▶ TASK TO CARRY OUT
Using the entries below, show all lines with the string "becomes".

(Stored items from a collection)
——
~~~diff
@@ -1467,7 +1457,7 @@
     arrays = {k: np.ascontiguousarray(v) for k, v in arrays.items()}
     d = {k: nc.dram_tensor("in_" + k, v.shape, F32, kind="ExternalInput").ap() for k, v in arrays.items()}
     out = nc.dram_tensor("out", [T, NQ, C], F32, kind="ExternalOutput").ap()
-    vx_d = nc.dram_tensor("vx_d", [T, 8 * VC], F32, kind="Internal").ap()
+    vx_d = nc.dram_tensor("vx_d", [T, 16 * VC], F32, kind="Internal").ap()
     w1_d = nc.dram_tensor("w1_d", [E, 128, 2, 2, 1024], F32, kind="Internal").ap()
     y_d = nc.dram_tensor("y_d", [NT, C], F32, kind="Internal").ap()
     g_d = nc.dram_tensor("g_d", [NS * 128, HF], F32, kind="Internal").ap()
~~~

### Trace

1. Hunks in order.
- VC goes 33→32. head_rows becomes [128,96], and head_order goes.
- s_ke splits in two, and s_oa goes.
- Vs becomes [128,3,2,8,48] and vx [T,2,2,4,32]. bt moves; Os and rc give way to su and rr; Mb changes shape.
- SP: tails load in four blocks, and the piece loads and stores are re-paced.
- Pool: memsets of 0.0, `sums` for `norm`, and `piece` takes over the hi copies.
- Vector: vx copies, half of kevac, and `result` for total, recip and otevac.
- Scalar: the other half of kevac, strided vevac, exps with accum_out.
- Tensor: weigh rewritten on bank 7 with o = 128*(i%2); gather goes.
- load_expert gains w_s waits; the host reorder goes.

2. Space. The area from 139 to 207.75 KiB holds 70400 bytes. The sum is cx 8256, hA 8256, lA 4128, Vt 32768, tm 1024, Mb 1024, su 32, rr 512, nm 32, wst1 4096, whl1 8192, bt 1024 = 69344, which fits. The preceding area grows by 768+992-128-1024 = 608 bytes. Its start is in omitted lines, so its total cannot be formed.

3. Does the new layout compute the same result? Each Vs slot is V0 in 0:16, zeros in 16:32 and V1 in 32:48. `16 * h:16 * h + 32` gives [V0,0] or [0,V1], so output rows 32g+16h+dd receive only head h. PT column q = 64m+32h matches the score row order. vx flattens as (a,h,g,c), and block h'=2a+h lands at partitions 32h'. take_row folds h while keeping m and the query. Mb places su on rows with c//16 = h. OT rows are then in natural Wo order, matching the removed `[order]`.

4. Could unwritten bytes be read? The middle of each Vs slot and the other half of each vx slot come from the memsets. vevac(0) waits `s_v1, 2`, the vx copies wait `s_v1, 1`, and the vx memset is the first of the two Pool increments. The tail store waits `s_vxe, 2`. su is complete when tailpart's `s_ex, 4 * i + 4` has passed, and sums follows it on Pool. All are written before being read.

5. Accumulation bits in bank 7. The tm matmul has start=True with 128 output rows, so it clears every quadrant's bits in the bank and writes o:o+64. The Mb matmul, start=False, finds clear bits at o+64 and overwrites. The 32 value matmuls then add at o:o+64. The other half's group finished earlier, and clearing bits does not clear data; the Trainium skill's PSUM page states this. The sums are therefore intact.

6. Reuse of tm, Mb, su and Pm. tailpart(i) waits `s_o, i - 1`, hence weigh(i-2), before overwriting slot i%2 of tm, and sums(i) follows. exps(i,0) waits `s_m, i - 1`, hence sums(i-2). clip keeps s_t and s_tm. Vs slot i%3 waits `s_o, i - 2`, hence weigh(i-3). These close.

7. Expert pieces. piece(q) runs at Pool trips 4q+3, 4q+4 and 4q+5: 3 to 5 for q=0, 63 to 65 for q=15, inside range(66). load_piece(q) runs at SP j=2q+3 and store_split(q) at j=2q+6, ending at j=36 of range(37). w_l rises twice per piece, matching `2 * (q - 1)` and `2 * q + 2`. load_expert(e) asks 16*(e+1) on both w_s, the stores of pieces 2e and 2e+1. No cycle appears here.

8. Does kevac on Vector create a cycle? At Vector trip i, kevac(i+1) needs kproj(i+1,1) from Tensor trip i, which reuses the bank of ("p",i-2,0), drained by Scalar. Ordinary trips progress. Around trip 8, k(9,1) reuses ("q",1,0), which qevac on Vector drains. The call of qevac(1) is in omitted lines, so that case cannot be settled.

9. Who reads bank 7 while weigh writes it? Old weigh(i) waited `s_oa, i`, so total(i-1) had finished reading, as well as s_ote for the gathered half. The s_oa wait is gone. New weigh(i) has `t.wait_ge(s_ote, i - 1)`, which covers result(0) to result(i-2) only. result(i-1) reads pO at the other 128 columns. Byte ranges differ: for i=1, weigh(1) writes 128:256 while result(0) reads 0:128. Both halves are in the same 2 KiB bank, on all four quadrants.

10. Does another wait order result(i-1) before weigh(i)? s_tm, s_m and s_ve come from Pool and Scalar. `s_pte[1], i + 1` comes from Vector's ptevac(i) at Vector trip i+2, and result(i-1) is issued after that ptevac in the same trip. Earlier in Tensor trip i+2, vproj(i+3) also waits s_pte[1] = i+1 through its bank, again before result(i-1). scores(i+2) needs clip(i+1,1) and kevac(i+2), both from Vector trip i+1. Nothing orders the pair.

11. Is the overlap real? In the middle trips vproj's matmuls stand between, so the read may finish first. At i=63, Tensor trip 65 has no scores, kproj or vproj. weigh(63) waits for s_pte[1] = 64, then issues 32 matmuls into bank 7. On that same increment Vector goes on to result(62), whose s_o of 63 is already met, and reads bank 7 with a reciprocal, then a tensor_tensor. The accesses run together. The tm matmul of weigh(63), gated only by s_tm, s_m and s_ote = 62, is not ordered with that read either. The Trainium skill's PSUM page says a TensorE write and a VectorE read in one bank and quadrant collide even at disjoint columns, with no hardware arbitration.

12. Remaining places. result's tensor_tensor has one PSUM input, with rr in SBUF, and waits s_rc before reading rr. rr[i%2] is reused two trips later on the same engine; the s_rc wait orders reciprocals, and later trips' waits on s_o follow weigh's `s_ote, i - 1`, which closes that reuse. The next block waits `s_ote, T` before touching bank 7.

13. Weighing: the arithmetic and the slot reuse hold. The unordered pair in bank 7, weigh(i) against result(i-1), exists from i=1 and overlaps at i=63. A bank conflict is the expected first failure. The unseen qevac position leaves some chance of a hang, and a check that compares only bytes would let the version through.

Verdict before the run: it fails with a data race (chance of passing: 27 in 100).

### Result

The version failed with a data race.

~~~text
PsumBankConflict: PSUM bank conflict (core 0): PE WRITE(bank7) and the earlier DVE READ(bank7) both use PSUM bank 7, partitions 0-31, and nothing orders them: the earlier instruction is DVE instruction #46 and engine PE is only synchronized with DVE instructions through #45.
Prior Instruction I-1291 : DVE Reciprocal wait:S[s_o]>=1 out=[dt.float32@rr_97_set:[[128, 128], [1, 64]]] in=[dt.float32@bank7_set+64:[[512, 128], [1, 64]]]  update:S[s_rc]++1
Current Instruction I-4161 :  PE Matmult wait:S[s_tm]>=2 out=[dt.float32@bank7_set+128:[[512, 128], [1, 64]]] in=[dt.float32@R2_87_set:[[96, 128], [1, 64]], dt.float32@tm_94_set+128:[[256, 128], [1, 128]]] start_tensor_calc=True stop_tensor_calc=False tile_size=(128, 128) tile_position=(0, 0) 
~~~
——
▶ TASK SOLUTION
- VC goes 33→32. head_rows becomes [128,96], and head_order goes.
- Vs becomes [128,3,2,8,48] and vx [T,2,2,4,32]. bt moves; Os and rc give way to su and rr; Mb changes shape.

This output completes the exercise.